In Telus’ most recent news release, it says Glass Lewis & Co is recommending that its institutional investor clients vote in favour of the telecom’s proposal to exchange its non-voting shares into common shares on a one-for-one basis. This follows a similar recommendation made last week from Institutional Shareholder Services (ISS), another proxy advisory firm.
In its report Glass Lewis stated “The company notes that, excluding Mason's holdings, approximately 92.4% of shareholders that delivered proxies supported the initial proposal, a clear indication that the company's shareholders recognize and support the long-term benefits of a share conversion on a one-for-one basis.”
The Glass Lewis report concludes “We believe the overwhelming support from shareholders, excluding Mason, accurately depicts the value that is expected to be unlocked for long-term shareholders following the adoption of a single class share structure.”
It adds that “Here, we believe the long-term benefits resulting from a simplified share structure outweigh any potential short-term gains from a high conversion ratio. Notably, as of October 4, 2012, the company’s common shares and non-voting shares had increased in price by 13.3% and 16.9%, respectively, since the announcement, likely, in some part, reflecting these benefits. The long-term enhanced access to capital, increased attractiveness for new investors and potential increase in liquidity resulting from the simplified share structure and possible NYSE listing outweigh the upside of a theoretical higher exchange ratio in light of the highly unique nature of the Company’s articles, share structure and shareholder base. Accordingly, we recommend that shareholders vote for this proposal.”
Glass Lewis also commented on Mason’s “empty voting tactics” stating “Regardless of the terminology used to describe Mason's position, it remains clear that Mason has no long-term interest in the company's non-voting shares and will ultimately reap significant gains if the proposed conversion does not garner sufficient shareholder support.”
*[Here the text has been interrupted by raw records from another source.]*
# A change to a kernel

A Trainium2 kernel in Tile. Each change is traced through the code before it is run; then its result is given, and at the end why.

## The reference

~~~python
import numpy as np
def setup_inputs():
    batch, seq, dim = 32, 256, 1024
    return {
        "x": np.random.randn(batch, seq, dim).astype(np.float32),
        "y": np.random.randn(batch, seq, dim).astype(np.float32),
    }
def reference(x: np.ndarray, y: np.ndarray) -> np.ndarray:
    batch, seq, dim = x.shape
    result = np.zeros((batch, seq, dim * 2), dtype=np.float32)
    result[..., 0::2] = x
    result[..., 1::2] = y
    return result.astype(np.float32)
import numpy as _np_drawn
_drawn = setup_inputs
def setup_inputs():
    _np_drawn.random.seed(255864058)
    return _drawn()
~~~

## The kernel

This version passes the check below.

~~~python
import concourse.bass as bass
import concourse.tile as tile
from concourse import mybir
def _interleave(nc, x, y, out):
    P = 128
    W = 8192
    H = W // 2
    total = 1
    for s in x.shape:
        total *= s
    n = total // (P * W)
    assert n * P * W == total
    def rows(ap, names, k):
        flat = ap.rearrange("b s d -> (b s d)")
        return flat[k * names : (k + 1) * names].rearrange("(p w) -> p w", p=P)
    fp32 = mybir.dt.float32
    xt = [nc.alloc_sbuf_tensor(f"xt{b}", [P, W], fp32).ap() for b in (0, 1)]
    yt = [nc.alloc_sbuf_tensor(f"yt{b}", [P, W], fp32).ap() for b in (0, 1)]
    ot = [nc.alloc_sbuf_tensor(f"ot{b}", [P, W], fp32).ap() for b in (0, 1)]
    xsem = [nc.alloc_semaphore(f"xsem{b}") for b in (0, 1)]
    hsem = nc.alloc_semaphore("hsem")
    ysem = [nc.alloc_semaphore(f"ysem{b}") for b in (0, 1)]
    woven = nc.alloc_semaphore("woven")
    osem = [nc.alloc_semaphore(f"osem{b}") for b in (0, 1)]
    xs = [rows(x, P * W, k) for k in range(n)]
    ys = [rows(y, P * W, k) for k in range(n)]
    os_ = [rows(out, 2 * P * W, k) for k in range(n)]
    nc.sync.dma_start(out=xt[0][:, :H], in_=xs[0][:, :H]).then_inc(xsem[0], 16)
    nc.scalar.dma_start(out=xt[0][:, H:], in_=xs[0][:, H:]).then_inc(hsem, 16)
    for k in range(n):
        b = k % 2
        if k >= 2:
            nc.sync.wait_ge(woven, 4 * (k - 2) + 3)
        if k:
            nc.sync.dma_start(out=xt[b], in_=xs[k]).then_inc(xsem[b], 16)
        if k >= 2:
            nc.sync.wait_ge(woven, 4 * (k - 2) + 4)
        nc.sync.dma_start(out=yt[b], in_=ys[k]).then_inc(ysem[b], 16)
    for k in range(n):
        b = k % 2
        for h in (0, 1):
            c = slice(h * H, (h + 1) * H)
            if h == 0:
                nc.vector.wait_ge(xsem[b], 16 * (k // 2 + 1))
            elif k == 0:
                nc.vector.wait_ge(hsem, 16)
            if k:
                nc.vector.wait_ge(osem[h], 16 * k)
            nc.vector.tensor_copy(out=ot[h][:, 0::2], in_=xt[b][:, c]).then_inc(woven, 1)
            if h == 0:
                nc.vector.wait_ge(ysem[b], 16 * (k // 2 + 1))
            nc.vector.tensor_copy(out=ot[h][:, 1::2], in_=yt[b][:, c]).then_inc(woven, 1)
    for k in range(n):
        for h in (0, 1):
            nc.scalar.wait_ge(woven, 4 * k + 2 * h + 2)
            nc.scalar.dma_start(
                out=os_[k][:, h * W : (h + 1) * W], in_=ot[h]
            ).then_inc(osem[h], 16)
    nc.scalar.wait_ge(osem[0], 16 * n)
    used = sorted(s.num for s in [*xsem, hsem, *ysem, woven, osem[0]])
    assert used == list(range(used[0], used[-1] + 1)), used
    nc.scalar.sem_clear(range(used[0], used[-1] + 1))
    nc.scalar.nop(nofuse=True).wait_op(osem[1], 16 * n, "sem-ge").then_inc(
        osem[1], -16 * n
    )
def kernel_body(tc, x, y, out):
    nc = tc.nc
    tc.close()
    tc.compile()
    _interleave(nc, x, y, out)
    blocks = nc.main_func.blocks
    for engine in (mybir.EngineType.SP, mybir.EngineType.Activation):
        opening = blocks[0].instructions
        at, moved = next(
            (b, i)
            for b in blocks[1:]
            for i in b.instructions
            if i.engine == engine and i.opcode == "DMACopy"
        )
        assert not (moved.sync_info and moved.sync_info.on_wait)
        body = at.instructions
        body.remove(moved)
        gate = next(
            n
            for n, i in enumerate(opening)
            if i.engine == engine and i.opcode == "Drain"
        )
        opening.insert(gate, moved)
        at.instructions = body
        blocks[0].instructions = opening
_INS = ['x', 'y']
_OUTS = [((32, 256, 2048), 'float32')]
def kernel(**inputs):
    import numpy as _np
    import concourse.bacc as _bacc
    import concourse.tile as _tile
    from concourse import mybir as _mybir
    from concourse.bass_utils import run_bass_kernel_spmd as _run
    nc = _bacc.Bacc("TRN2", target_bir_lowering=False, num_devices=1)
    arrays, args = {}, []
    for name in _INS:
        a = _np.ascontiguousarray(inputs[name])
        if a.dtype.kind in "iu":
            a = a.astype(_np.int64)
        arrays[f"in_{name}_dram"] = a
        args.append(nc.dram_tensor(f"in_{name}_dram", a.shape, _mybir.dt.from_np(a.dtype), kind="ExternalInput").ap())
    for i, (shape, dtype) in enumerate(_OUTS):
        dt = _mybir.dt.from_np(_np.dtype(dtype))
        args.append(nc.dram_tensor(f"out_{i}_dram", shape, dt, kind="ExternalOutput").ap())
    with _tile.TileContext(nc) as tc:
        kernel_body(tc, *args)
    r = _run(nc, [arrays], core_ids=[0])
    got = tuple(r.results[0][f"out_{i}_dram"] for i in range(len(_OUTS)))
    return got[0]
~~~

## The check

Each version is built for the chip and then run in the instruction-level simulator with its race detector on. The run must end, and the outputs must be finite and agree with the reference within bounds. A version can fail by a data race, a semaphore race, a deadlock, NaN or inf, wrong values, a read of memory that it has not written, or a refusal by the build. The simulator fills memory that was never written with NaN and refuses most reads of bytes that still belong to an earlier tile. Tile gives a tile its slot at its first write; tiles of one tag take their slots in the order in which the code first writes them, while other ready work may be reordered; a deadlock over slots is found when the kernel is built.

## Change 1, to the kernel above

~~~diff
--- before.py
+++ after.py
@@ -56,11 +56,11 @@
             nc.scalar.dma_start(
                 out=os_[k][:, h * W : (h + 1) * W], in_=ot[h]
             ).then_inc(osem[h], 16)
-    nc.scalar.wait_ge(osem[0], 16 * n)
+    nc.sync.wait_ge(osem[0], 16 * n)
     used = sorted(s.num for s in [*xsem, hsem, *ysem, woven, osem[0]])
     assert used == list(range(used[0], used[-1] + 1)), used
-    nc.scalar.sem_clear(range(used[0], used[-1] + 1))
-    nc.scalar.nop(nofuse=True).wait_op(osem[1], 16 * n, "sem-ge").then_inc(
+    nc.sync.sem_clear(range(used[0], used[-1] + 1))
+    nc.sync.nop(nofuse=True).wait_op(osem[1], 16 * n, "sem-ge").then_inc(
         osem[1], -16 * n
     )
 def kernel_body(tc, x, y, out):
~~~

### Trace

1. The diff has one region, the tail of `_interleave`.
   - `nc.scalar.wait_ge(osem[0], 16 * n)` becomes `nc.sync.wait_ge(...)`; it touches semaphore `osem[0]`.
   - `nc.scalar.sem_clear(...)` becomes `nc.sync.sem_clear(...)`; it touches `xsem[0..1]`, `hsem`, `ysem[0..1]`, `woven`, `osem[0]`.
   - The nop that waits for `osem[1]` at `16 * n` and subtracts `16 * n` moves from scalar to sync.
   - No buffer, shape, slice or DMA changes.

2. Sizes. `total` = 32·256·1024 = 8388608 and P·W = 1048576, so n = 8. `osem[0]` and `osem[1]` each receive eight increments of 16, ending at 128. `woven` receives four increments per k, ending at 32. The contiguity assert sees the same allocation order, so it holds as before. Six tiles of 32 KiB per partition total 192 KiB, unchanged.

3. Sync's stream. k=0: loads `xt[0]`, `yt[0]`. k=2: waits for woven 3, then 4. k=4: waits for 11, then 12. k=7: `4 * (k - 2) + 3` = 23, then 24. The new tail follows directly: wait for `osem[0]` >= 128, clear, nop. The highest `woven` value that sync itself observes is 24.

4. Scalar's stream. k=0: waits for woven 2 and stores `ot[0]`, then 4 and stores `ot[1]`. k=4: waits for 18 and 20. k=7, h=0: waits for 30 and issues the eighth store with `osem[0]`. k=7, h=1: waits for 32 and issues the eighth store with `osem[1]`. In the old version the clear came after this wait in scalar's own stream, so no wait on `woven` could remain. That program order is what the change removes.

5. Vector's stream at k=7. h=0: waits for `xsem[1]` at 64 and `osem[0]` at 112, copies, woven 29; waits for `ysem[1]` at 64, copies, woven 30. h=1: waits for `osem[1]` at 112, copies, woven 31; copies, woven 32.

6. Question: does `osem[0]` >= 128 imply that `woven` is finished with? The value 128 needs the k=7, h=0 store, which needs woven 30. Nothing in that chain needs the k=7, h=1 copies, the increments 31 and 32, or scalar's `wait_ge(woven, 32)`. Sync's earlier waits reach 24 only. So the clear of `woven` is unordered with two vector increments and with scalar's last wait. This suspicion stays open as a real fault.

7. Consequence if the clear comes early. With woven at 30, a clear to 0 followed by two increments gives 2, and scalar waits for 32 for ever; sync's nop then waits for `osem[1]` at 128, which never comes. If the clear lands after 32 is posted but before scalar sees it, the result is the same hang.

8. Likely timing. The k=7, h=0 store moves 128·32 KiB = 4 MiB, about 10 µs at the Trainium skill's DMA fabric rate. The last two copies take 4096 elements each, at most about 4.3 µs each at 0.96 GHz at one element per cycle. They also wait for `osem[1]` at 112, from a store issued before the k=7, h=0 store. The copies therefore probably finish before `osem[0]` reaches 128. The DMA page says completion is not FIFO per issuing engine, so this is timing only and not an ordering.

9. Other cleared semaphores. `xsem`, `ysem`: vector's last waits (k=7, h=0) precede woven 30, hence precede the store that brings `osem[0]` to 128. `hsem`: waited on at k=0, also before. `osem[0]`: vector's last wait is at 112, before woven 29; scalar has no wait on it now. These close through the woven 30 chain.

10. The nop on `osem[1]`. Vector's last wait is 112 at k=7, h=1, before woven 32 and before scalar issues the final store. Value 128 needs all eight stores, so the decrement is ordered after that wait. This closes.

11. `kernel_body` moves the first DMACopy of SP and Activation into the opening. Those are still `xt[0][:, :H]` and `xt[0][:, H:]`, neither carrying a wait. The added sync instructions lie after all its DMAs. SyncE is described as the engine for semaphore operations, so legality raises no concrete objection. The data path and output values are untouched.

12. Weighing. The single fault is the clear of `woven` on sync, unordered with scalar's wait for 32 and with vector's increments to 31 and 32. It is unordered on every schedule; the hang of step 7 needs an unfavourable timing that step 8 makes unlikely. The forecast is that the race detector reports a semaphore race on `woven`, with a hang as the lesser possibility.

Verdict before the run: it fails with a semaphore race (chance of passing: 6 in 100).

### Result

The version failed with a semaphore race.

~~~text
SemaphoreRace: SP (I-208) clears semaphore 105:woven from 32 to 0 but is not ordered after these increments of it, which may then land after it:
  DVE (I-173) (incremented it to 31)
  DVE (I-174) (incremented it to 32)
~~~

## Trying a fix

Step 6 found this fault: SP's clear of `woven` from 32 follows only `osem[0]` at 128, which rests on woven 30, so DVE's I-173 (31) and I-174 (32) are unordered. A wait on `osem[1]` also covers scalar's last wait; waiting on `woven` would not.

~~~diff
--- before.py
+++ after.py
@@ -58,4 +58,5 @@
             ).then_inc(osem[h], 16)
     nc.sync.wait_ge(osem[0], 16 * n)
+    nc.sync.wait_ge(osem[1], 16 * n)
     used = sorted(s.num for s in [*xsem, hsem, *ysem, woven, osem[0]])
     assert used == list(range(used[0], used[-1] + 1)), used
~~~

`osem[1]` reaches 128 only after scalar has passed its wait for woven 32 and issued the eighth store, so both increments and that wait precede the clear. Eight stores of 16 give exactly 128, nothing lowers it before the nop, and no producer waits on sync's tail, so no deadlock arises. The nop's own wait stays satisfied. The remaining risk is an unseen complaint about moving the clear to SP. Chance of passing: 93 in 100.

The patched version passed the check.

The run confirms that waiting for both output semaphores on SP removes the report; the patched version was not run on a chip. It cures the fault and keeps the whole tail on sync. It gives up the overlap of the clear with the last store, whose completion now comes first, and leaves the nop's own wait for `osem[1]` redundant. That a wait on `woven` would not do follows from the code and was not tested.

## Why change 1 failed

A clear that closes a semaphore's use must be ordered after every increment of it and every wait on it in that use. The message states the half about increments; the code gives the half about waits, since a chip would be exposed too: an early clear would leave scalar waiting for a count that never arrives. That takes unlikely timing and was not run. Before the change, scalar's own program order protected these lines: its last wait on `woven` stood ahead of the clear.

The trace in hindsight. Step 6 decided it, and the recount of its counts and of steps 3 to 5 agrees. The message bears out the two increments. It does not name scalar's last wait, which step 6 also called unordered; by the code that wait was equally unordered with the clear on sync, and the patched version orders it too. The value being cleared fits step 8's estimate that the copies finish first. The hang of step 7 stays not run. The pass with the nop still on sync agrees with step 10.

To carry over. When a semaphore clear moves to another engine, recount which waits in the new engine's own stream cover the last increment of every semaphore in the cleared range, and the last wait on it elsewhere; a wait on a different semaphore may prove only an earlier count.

Mason on Friday sent a letter to Telus’ shareholders in which it urged investors to vote no to the Telus proposal to “protect the value of [their] investment and preserve [their] voting power.”
“If approved, Telus’ flawed proposal would result in you giving up the premium that you paid for your voting shares and a 46% reduction in your voting power – with no compensation whatsoever. In fact, Telus’ proposal would rank among the worst Canadian share collapse transactions,” contends Mason in their letter.